Range anxiety on the MINI is mostly a matter of "should I charge tonight or tomorrow?". You can drain it if you really go for it, but the usable radius is big enough that most city riders will run out of day before they run out of electrons. The battery gauge is also reasonably honest in how it drops, so you're not guessing.

The SO2 Zero is a different story. On paper, the claimed distance sounds serviceable. In reality, unless you're unusually light, crawling in eco mode on billiard-table asphalt, you're looking at a handful of kilometres before the battery icon starts melting like an ice cream on a radiator. Real owners reporting six to maybe ten kilometres if they're gentle aren't exaggerating.

Worse, as the charge depletes, performance sags. Top speed and pull both droop noticeably, so the last stretch home feels like the scooter has caught a cold. The battery indicator is optimistic at first, then plummets, which is not what you want twenty minutes from home in drizzle. You can absolutely live with this if your use case is "station to office and back, each leg a couple of kilometres, with charging at work". Outside that narrow band, you are planning every ride around the charger.

Both charge reasonably quickly for their capacities, but there's no escaping the simple truth: the MINI lets you ride, the SO2 Zero constantly reminds you to think about range.

Portability & Practicality

On the scales, both hover in the same very carryable zone. In the real world, the VSETT MINI feels like something you can grab in one hand, climb a staircase, and still have breath left to say hello at the top. The fold is compact and tidy; the stem locks securely, turning the scooter into a relatively neat handle-shaped object you can swing by your side.
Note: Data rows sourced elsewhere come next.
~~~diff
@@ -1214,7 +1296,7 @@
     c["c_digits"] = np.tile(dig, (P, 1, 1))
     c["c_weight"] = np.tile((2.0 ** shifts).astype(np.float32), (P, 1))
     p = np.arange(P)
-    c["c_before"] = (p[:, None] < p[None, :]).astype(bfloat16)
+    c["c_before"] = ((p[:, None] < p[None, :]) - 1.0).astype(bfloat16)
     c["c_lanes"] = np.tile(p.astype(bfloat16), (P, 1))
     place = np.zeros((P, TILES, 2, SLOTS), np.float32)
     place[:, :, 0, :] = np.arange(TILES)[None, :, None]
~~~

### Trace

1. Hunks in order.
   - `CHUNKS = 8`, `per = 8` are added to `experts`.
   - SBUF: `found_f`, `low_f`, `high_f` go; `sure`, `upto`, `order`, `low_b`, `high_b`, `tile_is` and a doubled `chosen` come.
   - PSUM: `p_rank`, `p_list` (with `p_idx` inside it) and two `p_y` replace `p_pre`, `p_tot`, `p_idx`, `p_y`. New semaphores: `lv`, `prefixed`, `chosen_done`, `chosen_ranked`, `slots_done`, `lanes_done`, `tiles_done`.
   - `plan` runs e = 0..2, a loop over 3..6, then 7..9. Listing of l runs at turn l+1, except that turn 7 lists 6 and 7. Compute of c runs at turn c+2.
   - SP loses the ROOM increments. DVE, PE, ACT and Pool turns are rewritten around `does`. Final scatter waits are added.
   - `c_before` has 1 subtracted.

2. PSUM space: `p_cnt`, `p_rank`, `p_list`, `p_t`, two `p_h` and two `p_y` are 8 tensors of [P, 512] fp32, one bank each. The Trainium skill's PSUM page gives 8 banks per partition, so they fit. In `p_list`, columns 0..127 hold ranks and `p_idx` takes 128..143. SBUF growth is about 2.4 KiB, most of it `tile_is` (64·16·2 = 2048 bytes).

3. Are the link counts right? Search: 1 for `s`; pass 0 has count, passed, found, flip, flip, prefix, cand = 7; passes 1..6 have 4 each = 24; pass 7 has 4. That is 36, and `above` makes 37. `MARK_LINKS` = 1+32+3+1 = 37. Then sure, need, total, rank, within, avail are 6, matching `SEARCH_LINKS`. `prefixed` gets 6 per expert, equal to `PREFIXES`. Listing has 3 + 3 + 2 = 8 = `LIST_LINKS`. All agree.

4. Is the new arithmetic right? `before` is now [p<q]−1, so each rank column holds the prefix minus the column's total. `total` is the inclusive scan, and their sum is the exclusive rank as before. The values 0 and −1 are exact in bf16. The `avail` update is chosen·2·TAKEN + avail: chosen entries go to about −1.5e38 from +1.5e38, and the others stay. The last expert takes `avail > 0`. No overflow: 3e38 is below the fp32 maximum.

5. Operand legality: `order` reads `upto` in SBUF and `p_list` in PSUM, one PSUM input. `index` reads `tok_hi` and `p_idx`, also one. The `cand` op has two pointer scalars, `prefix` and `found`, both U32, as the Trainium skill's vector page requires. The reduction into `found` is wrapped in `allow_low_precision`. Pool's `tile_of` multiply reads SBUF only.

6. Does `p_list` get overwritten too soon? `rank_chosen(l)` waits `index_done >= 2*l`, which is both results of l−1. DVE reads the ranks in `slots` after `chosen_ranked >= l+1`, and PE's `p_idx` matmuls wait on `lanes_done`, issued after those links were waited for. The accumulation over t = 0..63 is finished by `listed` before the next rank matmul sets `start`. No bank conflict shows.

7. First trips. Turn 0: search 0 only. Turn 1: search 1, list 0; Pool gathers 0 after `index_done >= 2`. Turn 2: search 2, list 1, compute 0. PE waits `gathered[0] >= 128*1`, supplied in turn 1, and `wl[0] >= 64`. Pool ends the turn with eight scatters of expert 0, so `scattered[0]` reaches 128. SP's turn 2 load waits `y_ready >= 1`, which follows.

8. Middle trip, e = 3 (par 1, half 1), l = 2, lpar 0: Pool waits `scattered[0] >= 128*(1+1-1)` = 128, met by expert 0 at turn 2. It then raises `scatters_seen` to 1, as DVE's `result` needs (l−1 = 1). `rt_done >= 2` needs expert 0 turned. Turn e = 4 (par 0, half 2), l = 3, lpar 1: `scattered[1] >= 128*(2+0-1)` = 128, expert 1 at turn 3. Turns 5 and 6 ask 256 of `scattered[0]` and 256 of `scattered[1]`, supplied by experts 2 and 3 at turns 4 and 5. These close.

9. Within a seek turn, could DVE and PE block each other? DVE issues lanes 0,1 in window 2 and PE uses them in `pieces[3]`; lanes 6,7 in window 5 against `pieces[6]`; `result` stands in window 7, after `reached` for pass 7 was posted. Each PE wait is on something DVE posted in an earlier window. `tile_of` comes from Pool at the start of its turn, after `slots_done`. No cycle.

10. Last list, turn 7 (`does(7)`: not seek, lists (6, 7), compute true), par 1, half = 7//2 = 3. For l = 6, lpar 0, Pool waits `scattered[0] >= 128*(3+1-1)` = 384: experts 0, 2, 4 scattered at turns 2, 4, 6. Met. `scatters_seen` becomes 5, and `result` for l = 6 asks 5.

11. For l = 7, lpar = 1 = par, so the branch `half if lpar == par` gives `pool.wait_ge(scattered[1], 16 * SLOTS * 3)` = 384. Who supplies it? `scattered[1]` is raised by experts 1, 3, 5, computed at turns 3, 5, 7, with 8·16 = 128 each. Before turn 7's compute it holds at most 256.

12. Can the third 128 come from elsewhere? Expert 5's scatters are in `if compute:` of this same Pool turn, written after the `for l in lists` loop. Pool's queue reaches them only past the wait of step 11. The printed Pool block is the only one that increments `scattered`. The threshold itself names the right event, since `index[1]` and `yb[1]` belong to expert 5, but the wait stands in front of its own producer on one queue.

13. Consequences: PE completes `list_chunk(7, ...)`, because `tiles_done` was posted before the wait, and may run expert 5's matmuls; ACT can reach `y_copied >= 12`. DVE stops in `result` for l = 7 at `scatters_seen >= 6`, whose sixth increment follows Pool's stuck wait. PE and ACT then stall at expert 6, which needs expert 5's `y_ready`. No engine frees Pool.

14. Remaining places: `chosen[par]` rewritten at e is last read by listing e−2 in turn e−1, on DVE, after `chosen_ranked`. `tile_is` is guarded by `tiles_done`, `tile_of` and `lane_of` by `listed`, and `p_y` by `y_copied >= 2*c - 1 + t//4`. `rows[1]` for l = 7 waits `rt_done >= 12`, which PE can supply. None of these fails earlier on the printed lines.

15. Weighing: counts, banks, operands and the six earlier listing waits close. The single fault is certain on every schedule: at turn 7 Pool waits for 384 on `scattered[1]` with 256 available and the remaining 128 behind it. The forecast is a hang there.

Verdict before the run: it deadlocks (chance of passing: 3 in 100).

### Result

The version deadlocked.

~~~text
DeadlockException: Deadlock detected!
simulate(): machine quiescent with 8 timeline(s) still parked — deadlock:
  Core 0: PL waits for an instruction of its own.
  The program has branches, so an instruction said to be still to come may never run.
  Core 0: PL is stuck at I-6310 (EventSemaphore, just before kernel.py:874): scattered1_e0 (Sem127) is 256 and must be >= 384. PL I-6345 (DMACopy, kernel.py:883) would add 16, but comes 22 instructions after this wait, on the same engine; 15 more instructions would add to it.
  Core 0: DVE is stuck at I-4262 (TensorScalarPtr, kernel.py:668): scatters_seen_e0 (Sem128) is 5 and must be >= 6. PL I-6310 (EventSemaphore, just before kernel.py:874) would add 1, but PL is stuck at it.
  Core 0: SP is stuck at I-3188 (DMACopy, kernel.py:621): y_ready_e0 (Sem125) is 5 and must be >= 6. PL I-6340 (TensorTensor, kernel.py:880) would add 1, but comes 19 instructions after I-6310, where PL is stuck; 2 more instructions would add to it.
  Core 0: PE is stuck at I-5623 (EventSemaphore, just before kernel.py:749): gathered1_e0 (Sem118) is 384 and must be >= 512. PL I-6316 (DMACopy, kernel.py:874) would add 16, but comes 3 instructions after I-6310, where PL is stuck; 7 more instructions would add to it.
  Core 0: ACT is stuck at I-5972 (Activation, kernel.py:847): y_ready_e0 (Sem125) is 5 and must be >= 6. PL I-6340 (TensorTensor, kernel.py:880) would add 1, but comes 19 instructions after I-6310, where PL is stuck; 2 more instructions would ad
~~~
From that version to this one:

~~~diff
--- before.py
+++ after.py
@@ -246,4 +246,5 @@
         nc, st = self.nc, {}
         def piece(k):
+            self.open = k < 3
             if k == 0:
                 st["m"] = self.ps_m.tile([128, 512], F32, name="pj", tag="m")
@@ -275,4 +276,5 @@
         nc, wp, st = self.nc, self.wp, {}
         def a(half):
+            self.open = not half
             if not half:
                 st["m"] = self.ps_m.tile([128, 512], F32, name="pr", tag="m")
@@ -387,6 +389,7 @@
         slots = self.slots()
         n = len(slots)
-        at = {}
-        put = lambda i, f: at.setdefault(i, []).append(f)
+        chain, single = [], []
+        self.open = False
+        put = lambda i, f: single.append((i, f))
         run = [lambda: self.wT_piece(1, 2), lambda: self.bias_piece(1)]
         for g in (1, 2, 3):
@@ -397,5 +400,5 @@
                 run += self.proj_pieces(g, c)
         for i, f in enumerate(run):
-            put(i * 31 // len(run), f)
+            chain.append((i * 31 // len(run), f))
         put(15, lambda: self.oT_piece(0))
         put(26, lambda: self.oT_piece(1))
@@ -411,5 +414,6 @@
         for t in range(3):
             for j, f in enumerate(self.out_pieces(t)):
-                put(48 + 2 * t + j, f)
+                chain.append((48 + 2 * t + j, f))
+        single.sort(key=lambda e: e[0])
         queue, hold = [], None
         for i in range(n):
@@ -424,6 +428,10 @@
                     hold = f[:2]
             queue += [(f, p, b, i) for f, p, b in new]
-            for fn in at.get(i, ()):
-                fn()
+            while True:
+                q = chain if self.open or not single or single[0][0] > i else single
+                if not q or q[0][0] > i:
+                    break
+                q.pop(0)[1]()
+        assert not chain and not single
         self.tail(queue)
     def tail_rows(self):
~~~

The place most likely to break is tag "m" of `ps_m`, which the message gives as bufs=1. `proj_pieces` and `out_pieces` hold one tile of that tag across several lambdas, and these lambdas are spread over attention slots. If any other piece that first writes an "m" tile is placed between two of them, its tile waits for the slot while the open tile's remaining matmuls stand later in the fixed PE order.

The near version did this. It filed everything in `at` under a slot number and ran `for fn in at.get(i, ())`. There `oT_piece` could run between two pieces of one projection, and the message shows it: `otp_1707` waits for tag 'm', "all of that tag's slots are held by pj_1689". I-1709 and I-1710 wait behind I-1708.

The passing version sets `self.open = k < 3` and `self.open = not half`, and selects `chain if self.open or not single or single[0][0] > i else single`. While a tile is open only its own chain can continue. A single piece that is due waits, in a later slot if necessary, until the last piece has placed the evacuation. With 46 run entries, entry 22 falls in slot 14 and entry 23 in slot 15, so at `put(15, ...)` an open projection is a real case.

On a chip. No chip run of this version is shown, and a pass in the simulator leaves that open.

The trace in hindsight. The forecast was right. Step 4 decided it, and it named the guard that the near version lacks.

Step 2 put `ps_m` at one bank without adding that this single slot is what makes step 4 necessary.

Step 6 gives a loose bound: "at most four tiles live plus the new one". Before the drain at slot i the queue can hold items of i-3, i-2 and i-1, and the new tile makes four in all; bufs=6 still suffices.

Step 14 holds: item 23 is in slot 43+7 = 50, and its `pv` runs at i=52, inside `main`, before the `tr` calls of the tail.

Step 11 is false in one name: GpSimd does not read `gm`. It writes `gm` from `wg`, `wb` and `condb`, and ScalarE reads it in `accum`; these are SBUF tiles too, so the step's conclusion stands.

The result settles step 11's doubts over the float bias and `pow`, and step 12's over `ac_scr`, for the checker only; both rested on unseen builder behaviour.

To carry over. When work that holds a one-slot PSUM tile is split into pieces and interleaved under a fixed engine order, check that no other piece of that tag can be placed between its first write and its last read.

Its footprint under a desk or beside a café table is tiny.

The SO2 Zero is equally easy to lift, and its taller stem actually gives you a slightly nicer "trolley" feel when rolled. Folded, it's longer but still manageable in small lifts and train aisles. Legally-minded commuters in the DACH region will also appreciate that it looks very much like something the transport inspector has seen before and will quietly ignore.

Where practicality diverges is in how "grab and go" the scooters feel. The MINI's solid tyres mean you never even think about punctures; you just roll it out the door and ride. The SO2 Zero's pneumatic tyres do ride nicer, but when you do get that inevitable shard of glass, the tyre change is, to put it politely, not a five-minute job. On a scooter this portable, you really feel the difference between "wipe it down and forget it" and "I need tyre levers and a free evening".
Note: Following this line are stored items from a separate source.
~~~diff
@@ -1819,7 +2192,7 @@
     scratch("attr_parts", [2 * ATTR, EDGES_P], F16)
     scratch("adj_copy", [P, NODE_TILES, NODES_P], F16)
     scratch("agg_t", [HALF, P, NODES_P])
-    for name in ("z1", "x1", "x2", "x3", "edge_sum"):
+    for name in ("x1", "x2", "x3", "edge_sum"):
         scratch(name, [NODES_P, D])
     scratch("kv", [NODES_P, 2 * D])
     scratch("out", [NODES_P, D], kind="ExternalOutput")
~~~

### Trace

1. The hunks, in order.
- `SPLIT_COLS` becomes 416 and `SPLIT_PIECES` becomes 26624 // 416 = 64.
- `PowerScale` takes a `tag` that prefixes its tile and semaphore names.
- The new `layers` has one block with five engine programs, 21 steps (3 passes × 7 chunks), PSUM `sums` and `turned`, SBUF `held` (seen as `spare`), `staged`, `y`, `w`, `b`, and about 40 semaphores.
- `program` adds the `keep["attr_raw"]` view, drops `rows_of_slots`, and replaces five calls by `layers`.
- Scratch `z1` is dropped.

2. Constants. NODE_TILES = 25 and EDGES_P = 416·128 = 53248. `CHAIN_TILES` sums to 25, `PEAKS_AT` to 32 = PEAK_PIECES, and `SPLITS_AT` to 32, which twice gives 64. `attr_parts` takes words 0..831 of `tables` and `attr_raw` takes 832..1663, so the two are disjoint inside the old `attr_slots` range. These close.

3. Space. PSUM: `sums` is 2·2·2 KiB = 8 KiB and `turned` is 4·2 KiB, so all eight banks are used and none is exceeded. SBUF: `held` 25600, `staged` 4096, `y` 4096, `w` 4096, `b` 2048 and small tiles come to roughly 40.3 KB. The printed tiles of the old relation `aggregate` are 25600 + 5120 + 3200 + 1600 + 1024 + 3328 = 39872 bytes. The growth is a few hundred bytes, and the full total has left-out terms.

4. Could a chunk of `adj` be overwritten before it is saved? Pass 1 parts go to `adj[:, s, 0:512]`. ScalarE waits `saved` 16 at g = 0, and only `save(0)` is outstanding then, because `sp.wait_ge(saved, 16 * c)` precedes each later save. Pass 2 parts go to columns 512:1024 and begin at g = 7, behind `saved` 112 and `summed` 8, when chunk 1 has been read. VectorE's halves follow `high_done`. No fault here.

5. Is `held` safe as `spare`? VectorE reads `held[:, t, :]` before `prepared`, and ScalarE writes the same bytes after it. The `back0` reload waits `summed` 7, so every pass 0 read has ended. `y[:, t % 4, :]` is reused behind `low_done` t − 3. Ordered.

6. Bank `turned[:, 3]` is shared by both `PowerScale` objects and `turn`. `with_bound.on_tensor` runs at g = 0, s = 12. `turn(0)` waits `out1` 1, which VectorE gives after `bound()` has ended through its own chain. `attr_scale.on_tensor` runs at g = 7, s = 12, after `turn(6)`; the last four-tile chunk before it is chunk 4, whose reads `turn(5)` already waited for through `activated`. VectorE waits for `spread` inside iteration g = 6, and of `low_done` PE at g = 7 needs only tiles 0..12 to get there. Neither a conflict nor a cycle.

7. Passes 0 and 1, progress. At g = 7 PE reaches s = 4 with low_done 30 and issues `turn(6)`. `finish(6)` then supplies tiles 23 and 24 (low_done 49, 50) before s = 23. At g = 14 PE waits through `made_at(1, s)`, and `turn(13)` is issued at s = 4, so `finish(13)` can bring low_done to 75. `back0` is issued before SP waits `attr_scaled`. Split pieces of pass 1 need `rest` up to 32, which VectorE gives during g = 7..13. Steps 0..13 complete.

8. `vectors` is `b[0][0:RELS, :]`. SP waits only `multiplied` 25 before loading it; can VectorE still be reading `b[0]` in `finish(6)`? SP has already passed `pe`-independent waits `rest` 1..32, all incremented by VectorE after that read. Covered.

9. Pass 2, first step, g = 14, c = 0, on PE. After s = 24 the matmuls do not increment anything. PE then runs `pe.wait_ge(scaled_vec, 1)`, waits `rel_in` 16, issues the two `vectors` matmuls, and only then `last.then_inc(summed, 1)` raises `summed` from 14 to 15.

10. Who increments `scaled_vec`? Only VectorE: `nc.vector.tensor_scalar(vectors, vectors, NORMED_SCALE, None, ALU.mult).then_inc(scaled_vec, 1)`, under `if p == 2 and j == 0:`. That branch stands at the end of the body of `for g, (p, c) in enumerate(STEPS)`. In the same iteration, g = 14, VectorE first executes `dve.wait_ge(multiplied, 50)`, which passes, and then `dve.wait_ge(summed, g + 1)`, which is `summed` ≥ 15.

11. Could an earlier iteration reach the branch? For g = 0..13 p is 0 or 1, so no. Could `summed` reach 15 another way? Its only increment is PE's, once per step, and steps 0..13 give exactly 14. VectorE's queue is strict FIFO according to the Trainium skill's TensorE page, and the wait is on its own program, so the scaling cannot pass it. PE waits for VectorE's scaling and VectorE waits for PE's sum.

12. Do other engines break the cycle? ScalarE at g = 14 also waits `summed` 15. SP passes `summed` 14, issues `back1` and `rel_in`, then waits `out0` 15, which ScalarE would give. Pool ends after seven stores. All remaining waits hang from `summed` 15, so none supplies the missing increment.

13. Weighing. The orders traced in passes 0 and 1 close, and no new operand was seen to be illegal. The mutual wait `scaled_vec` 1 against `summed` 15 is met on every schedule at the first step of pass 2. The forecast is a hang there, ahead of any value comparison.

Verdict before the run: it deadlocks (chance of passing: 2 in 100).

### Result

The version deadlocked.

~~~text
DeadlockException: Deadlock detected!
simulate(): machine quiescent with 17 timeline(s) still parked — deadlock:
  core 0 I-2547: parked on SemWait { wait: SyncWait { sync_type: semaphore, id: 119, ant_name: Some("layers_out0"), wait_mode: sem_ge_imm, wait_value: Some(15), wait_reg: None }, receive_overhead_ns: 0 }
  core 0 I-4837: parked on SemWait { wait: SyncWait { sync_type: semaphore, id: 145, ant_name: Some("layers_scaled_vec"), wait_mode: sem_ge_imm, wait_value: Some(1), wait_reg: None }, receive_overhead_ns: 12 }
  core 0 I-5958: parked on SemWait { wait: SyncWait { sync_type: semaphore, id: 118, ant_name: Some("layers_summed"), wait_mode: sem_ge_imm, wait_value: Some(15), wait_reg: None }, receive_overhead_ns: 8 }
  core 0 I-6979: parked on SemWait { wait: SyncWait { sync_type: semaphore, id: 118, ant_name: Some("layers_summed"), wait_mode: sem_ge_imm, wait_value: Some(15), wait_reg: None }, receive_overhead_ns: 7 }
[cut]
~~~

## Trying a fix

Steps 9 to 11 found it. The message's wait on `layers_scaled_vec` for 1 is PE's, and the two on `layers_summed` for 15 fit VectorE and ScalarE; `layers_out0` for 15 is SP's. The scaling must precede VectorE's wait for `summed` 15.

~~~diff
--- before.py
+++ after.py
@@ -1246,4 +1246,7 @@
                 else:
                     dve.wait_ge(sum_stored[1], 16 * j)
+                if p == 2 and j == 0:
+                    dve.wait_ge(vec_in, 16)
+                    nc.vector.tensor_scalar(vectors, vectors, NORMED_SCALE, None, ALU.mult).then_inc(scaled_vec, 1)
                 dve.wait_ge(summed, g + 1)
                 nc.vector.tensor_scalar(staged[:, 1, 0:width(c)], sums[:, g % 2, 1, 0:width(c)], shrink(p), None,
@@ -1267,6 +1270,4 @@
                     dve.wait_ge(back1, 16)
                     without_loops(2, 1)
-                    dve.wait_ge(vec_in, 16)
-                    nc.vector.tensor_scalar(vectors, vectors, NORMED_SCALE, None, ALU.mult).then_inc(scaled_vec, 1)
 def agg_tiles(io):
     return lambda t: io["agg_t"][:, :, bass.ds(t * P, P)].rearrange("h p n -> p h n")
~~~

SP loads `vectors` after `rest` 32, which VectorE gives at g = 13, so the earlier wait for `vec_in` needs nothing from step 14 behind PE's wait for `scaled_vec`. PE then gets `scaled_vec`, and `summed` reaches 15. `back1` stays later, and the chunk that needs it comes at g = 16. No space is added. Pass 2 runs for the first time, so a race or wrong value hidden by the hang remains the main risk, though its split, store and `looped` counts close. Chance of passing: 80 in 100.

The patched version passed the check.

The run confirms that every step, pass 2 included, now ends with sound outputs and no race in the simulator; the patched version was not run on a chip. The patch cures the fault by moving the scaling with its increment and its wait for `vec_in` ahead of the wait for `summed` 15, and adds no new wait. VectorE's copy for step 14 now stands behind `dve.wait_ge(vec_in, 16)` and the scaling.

For short inner-city hops where you can charge at both ends, the SO2 Zero's practicality is adequate. For anything less predictable, the MINI's combination of no-flat tyres and optional extra battery makes it far more "always ready".

Safety

Both scooters take safety seriously, but they go about it differently.

The VSETT MINI gives you a solid mechanical disc at the back with electronic assistance, a decently bright stem-mounted headlight and a rear brake light that actually responds when you pull the lever. Nothing exotic, but all competently done. The frame and stem feel rigid, with very little wobble even at its top speeds, and the dual springs keep the wheels in contact with the road rather than bouncing you into drama.

The weakness is inherent to solid tyres: in heavy rain or on painted lines, grip is not as buttery as on air tyres. You learn to brake a touch earlier and be gentle on lean angles in the wet. For dry to mildly damp conditions, it's fine; on soaked cobbles, you ride conservatively.

The SO2 Zero counters with a properly road-certified lighting package. The front light actually throws usable illumination ahead, the rear is bright and well positioned, and - big win - you get integrated turn signals. Being able to indicate without taking a hand off the bars is genuinely useful in city traffic and something I wish more scooters had at this price point.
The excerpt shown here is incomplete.